A présent que tout le monde a compris que Lieberman n’est pas moins Premier Ministre que Bennett, même s’il n’en détient pas le titre, on peut comprendre les craintes des partis religieux face à une intervention grossière dans les sujets de religion et d’Etat, et à la violation du statuquo. Les orthodoxes soutiennent, vraisemblablement avec raison, qu’en dépit du droit de veto de Bennett concernant les affaires de religion et d’Etat, personne ne lui demandera ce qu’il compte faire, car il optera pour son maintien sur son fauteuil de Premier Ministre pour éviter la dissolution du gouvernement.
En réalité, je n’ai aucune attente de Lieberman. Il n’a pas caché son intention de jeter les orthodoxes avec une brouette dans une décharge. Mes critiques s’adressent à Naphtali Bennett et Yaïr Lapid. Ils se sont tous deux engagés à empêcher toute atteinte contre le secteur orthodoxe. Mais à l’heure de vérité, ils ont montré qu’ils ne se font aucun souci pour eux. Ceux qui pensent que la manœuvre de Lieberman aurait pour objectif de faire céder les partis orthodoxes afin qu’ils rejoignent le gouvernement, sont dans l’erreur. Ce nouveau décret les en éloigne davantage, et c’est apparemment l’intérêt de Bennett, qui a déclaré qu’il ne voulait pas que les orthodoxes y siègent.
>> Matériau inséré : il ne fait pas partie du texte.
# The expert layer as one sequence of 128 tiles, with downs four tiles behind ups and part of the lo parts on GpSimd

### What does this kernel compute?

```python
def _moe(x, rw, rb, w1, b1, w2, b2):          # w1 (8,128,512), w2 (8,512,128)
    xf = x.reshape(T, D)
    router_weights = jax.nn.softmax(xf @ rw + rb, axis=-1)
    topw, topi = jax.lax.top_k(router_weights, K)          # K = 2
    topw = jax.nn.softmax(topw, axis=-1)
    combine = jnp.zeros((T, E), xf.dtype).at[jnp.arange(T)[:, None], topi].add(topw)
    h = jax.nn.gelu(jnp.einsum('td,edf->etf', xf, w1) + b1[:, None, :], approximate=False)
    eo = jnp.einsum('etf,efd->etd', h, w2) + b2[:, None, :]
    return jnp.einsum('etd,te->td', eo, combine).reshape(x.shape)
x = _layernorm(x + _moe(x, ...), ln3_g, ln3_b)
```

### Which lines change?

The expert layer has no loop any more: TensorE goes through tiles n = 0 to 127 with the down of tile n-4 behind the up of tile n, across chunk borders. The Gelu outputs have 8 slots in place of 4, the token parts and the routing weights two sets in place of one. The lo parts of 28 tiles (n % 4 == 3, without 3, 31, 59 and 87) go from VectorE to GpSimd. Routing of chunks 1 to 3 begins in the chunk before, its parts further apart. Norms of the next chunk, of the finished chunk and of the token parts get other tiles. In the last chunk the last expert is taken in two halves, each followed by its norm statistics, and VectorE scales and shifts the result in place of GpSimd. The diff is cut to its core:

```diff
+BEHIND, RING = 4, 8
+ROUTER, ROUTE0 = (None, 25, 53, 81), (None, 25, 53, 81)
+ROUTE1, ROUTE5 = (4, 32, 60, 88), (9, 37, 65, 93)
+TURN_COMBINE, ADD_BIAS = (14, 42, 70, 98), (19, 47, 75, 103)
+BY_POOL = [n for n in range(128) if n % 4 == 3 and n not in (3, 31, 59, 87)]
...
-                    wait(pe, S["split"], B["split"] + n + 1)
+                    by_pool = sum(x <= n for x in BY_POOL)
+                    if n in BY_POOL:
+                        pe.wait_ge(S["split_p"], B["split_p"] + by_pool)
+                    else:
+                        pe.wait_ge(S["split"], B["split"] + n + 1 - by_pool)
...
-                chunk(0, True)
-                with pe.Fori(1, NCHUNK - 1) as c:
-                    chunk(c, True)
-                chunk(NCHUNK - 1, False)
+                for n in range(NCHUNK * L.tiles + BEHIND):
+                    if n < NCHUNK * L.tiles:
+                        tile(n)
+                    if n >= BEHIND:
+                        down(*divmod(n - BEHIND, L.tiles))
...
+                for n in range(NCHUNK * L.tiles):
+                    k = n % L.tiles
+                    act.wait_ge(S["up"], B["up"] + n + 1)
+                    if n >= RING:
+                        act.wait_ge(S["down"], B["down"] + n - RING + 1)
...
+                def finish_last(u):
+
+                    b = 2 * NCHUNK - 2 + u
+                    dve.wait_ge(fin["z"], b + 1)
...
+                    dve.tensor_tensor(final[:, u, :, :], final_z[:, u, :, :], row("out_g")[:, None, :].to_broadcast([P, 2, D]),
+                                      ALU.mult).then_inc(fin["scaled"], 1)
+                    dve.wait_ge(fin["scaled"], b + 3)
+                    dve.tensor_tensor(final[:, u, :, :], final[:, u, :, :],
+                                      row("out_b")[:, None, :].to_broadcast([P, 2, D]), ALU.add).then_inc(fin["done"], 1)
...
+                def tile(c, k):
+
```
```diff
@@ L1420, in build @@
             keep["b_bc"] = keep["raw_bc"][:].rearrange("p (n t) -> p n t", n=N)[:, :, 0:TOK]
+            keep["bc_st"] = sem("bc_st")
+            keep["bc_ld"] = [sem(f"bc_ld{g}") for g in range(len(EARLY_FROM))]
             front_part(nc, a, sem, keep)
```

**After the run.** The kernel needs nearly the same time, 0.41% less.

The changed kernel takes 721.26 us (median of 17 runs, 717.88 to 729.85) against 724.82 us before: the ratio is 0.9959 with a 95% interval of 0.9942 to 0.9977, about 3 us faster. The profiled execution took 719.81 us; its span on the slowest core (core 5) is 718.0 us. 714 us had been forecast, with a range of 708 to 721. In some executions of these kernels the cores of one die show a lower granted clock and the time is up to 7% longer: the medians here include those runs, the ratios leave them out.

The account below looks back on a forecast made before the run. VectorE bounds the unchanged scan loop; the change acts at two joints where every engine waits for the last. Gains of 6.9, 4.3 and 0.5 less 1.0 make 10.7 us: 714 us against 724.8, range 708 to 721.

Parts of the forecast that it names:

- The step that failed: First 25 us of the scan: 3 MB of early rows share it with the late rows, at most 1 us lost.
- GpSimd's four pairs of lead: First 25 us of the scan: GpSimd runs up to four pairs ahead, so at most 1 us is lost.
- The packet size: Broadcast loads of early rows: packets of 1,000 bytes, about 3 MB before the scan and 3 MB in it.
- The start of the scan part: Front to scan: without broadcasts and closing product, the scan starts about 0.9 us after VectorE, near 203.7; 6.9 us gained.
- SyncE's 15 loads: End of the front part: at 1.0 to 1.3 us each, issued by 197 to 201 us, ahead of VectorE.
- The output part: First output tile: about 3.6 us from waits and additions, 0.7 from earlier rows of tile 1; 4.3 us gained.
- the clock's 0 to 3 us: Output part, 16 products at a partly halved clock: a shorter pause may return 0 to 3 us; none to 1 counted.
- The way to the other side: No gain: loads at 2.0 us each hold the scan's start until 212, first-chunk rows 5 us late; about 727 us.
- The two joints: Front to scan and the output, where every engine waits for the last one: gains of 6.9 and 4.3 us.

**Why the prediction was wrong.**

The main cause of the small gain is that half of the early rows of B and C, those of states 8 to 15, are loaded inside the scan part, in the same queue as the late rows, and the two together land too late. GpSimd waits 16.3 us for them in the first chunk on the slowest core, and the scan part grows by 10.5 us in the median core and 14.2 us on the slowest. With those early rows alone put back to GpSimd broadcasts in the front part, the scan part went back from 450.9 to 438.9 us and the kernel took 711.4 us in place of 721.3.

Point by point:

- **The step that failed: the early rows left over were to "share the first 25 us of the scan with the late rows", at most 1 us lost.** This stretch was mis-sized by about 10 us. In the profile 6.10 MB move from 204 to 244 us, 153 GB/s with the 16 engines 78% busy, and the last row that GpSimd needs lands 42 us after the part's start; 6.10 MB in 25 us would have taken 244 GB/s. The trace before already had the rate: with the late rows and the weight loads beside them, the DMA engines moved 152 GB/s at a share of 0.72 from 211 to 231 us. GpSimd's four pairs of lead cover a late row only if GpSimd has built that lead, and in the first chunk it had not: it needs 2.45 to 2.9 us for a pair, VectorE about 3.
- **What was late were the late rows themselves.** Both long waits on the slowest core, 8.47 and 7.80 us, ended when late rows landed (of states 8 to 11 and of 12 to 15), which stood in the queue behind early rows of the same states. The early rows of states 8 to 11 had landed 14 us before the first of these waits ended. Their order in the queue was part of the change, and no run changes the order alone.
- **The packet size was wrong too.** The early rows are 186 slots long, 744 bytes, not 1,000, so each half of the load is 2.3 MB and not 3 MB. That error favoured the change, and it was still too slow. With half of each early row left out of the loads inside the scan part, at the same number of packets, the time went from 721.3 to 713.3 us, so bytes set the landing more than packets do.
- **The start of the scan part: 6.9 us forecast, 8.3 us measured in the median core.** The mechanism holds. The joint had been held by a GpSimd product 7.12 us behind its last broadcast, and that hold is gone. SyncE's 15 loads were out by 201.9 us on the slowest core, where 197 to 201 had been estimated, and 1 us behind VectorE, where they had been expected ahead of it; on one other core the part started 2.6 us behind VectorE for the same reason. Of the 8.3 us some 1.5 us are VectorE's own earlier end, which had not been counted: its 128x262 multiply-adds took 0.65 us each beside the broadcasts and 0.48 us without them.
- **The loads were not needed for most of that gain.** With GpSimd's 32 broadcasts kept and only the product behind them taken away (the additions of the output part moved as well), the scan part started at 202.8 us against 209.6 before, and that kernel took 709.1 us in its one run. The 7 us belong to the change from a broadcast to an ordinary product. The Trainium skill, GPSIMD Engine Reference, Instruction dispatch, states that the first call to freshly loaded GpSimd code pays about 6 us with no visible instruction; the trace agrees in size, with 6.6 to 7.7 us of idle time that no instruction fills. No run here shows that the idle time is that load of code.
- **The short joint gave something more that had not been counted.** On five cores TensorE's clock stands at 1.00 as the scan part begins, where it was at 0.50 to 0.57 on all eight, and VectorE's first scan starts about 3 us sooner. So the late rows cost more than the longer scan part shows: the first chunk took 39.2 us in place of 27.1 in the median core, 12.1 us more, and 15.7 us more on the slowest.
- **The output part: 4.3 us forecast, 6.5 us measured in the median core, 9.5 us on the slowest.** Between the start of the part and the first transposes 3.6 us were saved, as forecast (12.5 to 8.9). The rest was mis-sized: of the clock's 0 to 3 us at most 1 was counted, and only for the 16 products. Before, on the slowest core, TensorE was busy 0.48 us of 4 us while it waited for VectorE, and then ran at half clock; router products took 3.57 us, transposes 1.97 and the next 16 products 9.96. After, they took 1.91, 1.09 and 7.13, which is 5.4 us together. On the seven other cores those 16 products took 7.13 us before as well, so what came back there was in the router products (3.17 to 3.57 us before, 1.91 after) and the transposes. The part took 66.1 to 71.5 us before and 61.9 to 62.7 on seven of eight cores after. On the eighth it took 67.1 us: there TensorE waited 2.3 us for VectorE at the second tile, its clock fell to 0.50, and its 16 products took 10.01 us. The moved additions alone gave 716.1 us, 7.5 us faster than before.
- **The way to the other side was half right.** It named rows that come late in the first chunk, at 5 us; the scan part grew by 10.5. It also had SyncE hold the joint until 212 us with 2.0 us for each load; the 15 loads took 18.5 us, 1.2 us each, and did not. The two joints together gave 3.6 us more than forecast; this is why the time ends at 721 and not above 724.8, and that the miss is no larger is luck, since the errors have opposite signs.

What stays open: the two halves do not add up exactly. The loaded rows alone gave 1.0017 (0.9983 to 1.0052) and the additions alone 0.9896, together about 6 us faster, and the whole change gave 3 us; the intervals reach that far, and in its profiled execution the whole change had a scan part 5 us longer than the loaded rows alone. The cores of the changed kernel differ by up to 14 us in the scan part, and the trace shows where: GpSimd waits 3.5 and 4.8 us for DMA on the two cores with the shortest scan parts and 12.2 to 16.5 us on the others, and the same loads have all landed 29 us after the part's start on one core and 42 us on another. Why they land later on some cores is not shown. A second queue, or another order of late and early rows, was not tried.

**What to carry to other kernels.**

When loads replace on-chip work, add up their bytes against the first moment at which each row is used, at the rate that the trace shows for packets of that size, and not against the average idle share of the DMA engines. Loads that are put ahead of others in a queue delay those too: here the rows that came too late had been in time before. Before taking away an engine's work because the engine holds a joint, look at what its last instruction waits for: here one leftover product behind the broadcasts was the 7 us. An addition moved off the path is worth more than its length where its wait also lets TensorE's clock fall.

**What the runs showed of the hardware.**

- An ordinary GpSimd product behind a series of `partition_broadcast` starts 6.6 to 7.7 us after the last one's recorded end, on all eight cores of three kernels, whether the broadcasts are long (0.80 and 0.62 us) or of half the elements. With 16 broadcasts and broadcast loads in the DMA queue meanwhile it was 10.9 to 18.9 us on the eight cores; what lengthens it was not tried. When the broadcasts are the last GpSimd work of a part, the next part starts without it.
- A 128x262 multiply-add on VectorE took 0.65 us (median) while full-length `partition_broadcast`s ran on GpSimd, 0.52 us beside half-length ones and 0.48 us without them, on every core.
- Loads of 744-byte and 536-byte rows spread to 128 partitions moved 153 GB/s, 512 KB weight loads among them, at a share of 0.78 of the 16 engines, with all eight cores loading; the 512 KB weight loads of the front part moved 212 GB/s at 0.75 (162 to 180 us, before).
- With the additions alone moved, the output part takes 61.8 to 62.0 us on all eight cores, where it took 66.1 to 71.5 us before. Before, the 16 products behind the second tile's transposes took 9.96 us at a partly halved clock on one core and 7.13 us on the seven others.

Cette décision du ministère des Finances poussera la moitié des femmes orthodoxes à quitter leur travail, pour la simple raison qu’en moyenne, les familles religieuses ont deux enfants à la crèche. Le dommage est évalué à quelque 4 000 shekels. Le salaire moyen, pour une femme orthodoxe, est de 7 000 shekels. il n’y a aucune raison d’aller travailler des jours entiers pour un peu plus de 2 000 shekels. Lieberman détruit ceux qui ont mis des années à se construire. Il est plus facile d’endommager que de réparer.
Si Lieberman avait voulu réduire les dépenses du ministère, il aurait aussi diminué les subventions énormes destinées à la Communauté des Etats indépendants, sans parler des cinq milliards de shekels annuels qu’a réussi à soutirer le député Mansour Abbas. Lieberman a voulu frapper le ventre mou du secteur orthodoxe, et il y est parvenu. Il a également prouvé sa main-mise sur le gouvernement et l’assouvissement d’une vengeance contre les religieux. Ce faisant, il poussera d’autres milliers de familles sous le seuil de pauvreté. Mais qui ça intéresse ?
Quelqu’un a entendu la ministre de l’Economie ?
Le ministre des Affaires sociales ?
Tous craignent Bennett et préfèrent se taire.